An der Werkbank: Aljoscha Langel (Carl Grimm, von links), Hegen Oechel (Ferdinand), Jakob Benkhofer (Jacob), Marius Bistritzky (Ludwig Emil) und Katharina Brehl (Lotte) mit ihren Puppen. © Katrin Ribbe

In einem bunten, lustigen und informativen Abend erzählt das Theaterstück „Grimm. Ein deutsches Märchen“ von Jan-Christoph Gockel und David Schliesing von den Märchensammlern und ihrer Familie.

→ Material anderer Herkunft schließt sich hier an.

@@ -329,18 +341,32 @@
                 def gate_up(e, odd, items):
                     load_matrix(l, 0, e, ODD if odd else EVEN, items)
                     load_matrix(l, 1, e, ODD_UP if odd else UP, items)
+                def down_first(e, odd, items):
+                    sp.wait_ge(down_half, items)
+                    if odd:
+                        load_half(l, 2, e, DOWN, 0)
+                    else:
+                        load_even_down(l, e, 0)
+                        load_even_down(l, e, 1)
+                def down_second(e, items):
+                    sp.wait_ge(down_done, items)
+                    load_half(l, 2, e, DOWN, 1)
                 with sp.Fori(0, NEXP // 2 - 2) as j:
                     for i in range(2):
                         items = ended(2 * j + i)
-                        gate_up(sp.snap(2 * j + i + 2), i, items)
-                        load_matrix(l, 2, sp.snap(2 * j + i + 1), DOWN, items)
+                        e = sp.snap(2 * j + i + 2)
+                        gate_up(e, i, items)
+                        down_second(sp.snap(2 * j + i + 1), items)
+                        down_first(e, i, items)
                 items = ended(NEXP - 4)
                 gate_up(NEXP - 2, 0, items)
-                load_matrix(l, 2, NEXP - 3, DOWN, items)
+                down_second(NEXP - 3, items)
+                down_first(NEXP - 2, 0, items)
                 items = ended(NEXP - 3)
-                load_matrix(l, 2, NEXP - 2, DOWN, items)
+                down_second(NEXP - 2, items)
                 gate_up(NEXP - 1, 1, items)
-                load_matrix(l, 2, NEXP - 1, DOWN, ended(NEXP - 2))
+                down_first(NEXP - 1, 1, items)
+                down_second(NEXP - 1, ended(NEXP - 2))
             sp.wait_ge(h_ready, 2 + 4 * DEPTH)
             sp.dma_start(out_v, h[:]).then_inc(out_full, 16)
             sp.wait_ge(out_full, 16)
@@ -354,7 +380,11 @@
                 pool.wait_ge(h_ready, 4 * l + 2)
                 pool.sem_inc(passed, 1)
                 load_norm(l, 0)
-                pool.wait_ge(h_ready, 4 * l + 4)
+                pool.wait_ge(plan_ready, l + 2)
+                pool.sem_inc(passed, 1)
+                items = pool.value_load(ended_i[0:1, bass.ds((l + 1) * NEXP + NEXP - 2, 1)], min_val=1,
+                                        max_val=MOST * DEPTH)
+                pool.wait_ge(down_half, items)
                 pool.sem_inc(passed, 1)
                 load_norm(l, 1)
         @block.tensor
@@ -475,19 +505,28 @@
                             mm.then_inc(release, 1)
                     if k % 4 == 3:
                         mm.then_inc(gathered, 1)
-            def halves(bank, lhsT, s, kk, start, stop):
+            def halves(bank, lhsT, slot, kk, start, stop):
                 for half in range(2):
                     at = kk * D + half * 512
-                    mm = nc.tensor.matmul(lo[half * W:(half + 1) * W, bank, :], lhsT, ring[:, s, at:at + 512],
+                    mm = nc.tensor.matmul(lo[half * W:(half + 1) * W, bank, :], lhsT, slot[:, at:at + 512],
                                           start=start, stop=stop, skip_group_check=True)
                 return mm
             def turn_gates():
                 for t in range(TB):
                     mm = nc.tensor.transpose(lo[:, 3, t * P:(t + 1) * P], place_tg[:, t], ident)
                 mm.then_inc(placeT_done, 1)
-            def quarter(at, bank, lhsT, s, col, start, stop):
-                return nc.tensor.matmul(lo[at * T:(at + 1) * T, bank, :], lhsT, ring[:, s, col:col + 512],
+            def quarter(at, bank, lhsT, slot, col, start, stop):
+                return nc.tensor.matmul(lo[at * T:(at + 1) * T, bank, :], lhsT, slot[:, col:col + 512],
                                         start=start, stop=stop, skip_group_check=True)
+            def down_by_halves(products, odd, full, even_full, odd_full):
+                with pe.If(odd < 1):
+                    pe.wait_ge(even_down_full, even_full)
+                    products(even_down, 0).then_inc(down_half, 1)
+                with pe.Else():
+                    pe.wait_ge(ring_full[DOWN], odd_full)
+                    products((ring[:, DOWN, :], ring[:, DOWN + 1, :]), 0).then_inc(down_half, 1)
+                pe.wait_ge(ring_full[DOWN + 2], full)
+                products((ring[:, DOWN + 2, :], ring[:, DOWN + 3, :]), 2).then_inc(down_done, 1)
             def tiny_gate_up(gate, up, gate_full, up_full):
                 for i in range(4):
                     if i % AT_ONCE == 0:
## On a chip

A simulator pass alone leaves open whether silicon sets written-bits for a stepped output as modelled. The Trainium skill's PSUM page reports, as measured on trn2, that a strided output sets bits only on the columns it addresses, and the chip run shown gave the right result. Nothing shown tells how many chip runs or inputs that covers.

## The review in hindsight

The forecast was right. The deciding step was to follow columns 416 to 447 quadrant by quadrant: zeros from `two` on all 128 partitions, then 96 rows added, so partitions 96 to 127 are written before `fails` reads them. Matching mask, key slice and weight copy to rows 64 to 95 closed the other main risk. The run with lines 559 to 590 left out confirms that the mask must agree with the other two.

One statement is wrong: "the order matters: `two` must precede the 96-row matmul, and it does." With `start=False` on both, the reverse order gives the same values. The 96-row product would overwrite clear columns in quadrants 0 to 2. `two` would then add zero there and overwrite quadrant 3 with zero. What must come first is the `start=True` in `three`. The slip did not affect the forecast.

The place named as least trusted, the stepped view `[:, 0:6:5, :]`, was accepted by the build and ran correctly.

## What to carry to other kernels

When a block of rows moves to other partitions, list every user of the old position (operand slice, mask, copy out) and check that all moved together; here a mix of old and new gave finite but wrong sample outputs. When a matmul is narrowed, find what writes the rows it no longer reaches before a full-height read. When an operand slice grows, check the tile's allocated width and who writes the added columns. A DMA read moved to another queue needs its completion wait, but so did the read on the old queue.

Kassel – Jacob und Wilhelm Grimm sind Schneeweißchen und Rosenrot der deutschen Wissenschaft. Zurückhaltend und gern für sich der eine, lebendig und draußen Eindrücke aufnehmend der andere – aber am liebsten sich an den Händen haltend, ganz eng in ihrer Zweisamkeit. Jan-Christoph Gockel inszeniert den Theaterabend „Grimm. Ein deutsches Märchen“, der in Mainz jahrelang mit Erfolg lief. Am Samstag feierte eine adaptierte Fassung am Kasseler Staatstheater eine bejubelte Premiere. Slapstick, historische Erklärtexte, Märchen und witzige Exkurse auf der Metaebene rauschen darin rasant ineinander. Zusätzlich haben die sieben Darsteller je eine Handpuppe oder Marionette, die so aussieht wie sie. Das erweitert das Spiel mit den Erzählebenen noch.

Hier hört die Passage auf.